• TASK DIRECTIONS: Among the entries below, find the lines holding "third" and copy them.
─── DATA FOR THIS TASK ───
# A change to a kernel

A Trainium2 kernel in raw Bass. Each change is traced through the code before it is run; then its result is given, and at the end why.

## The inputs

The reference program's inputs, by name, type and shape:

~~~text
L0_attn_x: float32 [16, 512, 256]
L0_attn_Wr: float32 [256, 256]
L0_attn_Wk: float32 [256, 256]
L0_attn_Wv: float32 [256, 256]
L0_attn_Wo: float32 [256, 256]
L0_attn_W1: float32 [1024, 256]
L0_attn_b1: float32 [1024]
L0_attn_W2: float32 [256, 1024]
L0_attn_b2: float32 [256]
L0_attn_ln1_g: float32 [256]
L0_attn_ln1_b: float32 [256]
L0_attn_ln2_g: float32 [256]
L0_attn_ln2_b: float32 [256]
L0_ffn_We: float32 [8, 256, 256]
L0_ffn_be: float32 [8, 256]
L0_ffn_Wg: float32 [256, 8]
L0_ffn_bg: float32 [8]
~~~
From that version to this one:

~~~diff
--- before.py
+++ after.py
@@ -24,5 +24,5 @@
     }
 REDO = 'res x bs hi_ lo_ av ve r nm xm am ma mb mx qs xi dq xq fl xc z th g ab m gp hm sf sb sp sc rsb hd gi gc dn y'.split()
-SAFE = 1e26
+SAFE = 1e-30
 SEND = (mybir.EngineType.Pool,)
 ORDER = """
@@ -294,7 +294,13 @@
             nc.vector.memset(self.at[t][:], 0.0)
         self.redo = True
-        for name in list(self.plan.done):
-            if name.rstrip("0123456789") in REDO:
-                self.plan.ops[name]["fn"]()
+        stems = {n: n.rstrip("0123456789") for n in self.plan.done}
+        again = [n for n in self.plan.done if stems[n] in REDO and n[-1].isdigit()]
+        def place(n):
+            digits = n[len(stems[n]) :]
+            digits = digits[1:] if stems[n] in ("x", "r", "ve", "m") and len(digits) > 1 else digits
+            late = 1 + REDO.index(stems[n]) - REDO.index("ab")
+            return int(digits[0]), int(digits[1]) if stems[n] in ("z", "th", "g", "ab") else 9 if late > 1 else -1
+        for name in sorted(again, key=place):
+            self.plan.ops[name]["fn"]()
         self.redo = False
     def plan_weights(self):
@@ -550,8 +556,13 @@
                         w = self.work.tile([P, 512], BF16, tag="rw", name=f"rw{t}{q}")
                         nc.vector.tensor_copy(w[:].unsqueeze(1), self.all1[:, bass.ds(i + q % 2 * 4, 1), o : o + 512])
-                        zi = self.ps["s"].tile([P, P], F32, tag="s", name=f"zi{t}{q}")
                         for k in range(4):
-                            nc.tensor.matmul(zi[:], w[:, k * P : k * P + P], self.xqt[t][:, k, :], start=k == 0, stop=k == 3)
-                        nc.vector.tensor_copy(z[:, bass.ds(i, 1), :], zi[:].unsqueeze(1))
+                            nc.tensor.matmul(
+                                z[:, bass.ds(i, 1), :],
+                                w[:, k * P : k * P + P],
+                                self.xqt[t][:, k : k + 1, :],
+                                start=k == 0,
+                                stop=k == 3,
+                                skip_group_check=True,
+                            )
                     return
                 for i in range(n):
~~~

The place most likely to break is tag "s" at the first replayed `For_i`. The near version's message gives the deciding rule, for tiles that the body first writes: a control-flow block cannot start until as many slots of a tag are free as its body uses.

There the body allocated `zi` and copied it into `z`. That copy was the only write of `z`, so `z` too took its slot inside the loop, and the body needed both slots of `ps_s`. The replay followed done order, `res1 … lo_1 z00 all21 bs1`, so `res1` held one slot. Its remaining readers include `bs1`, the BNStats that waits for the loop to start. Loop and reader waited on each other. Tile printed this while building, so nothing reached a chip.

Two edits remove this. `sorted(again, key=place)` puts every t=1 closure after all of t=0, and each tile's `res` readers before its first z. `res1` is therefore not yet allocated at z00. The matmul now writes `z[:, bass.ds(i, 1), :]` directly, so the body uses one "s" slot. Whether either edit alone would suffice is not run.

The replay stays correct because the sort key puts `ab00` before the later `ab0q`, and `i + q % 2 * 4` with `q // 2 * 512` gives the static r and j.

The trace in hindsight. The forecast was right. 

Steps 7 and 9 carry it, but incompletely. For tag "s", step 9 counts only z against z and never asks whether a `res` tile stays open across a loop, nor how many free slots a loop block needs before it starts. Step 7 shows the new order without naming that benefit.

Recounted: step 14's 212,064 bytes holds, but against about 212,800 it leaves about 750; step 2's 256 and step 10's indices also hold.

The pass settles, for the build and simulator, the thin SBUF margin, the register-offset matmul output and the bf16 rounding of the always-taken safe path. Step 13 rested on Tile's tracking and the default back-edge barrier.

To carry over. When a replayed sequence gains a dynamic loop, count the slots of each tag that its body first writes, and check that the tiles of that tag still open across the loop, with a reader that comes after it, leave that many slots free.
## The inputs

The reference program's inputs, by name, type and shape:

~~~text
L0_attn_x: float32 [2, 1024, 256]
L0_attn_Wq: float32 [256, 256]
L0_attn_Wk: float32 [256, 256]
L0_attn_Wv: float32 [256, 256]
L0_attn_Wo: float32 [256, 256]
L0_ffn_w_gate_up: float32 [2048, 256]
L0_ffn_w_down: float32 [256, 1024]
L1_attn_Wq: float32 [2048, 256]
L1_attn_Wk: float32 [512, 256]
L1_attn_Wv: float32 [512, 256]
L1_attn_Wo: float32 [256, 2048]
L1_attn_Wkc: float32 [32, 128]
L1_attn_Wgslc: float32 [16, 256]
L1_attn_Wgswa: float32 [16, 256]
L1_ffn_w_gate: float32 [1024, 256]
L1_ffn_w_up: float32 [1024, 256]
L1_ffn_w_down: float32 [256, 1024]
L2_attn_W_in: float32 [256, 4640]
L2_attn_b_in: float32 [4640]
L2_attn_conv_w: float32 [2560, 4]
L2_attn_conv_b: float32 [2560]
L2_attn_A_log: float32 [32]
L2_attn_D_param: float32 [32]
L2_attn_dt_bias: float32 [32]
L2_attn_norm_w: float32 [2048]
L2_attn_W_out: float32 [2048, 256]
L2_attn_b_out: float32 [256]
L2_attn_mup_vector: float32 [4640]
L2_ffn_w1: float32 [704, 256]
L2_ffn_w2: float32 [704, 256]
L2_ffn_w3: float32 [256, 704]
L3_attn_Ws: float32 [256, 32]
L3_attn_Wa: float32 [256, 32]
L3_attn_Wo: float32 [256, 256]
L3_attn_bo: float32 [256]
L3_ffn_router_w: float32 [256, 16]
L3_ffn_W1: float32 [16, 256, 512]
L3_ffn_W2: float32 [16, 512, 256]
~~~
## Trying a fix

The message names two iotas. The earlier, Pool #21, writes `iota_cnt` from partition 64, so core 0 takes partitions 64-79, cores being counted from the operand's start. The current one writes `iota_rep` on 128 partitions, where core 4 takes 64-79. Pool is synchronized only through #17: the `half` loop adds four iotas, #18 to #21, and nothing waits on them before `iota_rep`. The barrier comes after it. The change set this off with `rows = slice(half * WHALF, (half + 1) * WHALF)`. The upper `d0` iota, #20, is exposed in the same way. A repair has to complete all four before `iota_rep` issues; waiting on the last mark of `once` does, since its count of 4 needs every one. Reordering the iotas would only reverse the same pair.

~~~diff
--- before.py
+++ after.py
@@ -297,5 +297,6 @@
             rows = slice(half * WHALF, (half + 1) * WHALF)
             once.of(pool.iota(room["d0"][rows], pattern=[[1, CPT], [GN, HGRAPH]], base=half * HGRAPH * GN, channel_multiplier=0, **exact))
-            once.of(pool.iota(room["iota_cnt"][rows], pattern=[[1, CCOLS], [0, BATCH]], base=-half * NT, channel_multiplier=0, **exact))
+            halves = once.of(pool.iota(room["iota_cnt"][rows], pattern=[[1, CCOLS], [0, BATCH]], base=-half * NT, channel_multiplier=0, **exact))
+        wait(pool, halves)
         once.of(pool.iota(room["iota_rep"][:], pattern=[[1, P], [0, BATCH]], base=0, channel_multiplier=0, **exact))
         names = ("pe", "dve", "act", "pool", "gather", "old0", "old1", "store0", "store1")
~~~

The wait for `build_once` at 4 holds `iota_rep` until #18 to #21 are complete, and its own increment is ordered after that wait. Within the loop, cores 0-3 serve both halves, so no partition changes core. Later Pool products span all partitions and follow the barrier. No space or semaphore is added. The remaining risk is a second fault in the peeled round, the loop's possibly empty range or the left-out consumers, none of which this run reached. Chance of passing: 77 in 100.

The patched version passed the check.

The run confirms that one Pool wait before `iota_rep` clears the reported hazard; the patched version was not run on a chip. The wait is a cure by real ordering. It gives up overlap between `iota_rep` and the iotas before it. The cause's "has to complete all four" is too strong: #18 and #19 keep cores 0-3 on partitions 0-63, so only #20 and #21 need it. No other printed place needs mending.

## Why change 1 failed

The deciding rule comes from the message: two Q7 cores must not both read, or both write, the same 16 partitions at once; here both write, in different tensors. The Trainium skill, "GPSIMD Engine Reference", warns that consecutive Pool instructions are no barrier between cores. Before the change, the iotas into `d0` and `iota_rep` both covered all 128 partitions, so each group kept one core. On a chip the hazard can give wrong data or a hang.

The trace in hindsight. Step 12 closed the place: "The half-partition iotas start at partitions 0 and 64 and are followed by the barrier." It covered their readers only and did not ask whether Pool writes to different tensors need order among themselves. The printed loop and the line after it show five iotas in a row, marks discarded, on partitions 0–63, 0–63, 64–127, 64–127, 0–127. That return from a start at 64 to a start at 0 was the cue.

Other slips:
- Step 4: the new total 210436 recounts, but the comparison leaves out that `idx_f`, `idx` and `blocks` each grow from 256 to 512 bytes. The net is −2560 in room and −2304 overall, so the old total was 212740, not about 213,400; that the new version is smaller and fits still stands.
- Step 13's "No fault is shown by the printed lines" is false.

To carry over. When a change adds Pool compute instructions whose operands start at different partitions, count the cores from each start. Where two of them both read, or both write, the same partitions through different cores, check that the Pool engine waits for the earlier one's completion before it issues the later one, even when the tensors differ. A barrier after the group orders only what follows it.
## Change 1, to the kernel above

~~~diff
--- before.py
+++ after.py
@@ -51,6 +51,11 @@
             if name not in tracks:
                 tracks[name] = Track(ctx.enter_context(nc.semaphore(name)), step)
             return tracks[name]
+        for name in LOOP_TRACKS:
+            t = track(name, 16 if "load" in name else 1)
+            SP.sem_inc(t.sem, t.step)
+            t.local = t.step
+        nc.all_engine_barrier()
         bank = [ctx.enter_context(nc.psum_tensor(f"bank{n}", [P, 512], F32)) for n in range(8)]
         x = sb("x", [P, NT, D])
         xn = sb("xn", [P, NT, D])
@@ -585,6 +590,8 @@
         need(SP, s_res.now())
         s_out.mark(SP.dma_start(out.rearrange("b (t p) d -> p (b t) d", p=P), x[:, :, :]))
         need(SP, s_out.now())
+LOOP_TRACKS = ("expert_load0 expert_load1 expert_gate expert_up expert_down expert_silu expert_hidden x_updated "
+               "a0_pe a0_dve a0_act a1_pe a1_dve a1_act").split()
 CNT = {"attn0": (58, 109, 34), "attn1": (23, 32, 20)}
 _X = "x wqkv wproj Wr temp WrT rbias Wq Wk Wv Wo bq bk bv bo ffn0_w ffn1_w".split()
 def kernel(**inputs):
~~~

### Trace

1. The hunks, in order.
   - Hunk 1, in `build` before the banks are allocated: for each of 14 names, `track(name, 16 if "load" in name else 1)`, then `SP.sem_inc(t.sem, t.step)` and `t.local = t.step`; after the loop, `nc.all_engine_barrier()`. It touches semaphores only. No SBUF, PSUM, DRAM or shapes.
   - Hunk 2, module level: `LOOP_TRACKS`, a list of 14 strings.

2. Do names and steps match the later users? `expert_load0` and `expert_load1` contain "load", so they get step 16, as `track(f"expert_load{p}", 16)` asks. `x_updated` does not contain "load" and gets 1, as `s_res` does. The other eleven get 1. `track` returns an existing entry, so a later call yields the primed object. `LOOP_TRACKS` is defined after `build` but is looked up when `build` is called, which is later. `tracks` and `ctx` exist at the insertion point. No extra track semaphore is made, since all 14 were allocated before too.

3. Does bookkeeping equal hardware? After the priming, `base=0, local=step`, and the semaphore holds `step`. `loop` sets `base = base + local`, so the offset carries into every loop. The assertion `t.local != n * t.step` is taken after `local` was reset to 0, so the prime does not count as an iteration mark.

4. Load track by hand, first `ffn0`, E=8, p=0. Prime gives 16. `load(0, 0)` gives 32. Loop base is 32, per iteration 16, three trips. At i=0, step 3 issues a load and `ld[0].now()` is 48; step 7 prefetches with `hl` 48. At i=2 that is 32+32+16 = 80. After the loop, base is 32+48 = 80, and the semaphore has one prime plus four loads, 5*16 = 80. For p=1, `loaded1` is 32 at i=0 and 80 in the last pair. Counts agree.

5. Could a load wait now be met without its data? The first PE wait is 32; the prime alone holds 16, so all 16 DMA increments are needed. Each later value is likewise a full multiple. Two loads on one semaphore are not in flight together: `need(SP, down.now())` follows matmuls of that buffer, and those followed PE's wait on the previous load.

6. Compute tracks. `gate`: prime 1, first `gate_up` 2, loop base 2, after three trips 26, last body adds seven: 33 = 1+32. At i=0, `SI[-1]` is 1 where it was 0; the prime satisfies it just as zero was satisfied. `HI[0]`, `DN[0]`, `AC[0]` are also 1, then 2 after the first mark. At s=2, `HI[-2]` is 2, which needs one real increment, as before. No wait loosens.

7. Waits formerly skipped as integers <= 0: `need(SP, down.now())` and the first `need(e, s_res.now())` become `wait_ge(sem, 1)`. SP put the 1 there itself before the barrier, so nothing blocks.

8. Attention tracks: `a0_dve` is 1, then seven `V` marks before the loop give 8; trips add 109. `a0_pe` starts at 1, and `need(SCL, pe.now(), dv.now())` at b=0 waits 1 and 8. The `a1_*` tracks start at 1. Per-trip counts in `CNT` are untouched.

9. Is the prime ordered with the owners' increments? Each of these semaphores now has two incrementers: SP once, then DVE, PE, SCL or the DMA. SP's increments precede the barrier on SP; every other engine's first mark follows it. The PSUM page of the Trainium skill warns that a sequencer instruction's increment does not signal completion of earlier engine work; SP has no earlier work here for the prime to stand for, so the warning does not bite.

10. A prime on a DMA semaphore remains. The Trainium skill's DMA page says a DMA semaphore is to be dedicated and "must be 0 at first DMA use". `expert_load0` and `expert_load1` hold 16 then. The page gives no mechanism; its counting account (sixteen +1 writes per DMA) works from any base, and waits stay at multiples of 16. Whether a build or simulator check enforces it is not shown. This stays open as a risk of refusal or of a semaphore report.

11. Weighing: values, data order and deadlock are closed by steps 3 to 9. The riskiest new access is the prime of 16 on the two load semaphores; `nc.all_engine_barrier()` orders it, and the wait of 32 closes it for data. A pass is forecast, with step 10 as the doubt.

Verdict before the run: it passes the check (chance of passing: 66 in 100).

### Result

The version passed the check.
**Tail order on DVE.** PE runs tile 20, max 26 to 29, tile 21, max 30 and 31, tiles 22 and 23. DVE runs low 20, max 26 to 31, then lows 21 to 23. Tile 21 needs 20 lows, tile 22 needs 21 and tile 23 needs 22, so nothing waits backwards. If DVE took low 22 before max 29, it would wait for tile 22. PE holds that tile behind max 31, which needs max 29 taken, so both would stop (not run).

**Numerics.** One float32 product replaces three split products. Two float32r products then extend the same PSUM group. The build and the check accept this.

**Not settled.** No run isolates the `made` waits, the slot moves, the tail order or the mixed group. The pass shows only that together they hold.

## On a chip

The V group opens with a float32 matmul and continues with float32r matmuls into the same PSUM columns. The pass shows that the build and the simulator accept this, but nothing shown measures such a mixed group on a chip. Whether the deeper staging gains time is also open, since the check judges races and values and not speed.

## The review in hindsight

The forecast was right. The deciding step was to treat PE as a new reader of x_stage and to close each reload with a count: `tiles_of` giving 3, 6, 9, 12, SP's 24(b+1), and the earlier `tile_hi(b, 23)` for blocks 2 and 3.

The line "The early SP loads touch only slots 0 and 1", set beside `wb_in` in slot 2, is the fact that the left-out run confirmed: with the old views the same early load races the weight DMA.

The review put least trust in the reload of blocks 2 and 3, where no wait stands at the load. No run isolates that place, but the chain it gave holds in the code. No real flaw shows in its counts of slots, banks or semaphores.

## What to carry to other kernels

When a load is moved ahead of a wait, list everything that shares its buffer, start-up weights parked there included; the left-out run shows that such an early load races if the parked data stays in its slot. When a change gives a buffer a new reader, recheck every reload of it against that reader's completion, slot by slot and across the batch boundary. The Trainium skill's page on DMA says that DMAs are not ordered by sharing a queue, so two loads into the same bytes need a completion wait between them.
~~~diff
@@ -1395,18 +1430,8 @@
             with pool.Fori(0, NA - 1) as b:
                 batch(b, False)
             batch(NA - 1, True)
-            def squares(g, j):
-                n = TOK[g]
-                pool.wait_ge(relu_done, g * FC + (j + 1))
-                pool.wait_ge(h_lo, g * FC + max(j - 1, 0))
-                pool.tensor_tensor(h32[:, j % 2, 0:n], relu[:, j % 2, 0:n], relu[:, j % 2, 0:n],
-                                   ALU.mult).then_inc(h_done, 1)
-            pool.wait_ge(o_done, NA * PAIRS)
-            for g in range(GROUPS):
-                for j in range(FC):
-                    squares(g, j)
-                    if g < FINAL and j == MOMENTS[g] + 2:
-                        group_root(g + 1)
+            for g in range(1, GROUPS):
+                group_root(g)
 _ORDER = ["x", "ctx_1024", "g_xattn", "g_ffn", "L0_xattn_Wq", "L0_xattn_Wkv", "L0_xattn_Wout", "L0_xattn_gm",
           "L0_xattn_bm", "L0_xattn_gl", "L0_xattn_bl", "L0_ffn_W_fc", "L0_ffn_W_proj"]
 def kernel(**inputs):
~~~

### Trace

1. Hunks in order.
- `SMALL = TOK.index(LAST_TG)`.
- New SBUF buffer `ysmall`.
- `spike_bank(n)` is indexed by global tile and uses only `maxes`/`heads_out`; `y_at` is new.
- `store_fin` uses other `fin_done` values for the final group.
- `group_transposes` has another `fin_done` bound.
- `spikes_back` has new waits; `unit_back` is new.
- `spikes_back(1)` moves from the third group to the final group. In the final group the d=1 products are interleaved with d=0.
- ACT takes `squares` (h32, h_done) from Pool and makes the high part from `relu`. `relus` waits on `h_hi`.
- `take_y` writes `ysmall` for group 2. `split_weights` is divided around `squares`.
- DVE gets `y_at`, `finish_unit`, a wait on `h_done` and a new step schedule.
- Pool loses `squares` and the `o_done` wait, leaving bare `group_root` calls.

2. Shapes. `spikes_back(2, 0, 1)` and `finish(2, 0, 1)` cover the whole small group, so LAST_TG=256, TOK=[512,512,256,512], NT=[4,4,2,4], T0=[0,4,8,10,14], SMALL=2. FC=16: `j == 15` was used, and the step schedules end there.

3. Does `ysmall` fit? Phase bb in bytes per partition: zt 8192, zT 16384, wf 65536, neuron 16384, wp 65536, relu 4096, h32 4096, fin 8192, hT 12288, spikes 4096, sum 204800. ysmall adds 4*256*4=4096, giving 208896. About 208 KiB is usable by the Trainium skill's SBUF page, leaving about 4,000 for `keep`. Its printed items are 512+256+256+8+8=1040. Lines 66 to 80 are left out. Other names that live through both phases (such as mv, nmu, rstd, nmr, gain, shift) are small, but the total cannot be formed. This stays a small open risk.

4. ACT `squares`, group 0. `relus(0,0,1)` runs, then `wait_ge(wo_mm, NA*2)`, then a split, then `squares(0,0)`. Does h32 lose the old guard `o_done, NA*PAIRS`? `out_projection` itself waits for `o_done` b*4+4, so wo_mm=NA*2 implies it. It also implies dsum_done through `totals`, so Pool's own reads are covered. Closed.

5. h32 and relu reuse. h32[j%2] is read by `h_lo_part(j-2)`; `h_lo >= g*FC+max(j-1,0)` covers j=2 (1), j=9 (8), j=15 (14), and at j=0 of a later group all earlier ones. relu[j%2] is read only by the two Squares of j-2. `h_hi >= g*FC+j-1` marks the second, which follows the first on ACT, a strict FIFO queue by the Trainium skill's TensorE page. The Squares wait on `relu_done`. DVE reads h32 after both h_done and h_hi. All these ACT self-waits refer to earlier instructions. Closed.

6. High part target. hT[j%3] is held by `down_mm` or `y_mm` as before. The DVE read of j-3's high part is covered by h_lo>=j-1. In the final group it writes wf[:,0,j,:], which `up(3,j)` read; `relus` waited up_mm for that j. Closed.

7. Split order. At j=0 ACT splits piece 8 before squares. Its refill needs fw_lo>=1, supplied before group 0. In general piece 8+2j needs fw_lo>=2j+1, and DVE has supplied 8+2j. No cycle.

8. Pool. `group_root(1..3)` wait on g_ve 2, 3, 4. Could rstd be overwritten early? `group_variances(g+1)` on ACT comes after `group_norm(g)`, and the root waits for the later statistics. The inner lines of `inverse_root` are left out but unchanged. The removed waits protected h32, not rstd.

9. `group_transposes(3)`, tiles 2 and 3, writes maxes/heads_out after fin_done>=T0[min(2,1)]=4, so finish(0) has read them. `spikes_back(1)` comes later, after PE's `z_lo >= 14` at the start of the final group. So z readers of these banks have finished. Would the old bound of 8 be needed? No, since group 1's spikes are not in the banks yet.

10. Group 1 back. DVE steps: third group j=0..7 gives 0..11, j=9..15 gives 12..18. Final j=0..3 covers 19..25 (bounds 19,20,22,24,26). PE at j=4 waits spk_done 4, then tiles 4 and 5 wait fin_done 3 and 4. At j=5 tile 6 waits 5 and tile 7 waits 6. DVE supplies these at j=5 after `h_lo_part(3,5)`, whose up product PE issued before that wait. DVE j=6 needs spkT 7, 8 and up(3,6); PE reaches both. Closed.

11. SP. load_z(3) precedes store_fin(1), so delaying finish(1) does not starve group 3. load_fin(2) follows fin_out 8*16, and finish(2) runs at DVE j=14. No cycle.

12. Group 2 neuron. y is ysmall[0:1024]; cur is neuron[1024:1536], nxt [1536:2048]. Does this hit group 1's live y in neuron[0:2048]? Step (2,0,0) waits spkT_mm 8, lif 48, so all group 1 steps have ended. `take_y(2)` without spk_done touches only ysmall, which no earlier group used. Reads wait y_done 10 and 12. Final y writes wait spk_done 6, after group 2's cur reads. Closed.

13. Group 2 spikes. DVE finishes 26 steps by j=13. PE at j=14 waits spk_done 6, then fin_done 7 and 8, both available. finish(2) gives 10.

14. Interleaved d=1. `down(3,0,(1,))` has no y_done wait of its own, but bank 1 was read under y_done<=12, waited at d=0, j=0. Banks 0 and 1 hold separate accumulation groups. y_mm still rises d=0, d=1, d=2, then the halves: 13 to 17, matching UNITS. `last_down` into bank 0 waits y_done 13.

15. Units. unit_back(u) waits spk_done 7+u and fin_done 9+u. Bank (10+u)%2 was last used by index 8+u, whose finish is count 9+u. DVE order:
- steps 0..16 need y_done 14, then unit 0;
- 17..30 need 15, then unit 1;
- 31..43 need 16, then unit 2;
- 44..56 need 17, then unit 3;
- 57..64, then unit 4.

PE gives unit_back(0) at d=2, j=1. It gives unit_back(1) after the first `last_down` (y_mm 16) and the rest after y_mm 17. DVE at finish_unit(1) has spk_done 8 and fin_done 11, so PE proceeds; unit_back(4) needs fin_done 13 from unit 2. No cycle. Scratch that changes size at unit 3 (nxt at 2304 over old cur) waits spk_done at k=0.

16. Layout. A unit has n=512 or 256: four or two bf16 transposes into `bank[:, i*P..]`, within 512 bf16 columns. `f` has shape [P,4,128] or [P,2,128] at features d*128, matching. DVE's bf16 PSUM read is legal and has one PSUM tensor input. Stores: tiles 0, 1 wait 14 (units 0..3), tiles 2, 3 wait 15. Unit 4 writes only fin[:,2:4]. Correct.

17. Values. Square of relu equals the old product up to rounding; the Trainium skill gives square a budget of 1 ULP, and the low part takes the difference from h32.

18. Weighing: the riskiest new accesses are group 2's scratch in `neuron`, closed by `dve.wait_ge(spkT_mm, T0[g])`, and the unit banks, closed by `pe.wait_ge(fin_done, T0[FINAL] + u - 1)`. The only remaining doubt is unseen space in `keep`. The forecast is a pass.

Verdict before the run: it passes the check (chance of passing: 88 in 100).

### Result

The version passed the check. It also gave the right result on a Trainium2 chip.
───
• WRITTEN RESPONSE:
- `spikes_back(1)` moves from the third group to the final group. In the final group the d=1 products are interleaved with d=0.
10. Group 1 back. DVE steps: third group j=0..7 gives 0..11, j=9..15 gives 12..18. Final j=0..3 covers 19..25 (bounds 19,20,22,24,26). PE at j=4 waits spk_done 4, then tiles 4 and 5 wait fin_done 3 and 4. At j=5 tile 6 waits 5 and tile 7 waits 6. DVE supplies these at j=5 after `h_lo_part(3,5)`, whose up product PE issued before that wait. DVE j=6 needs spkT 7, 8 and up(3,6); PE reaches both. Closed.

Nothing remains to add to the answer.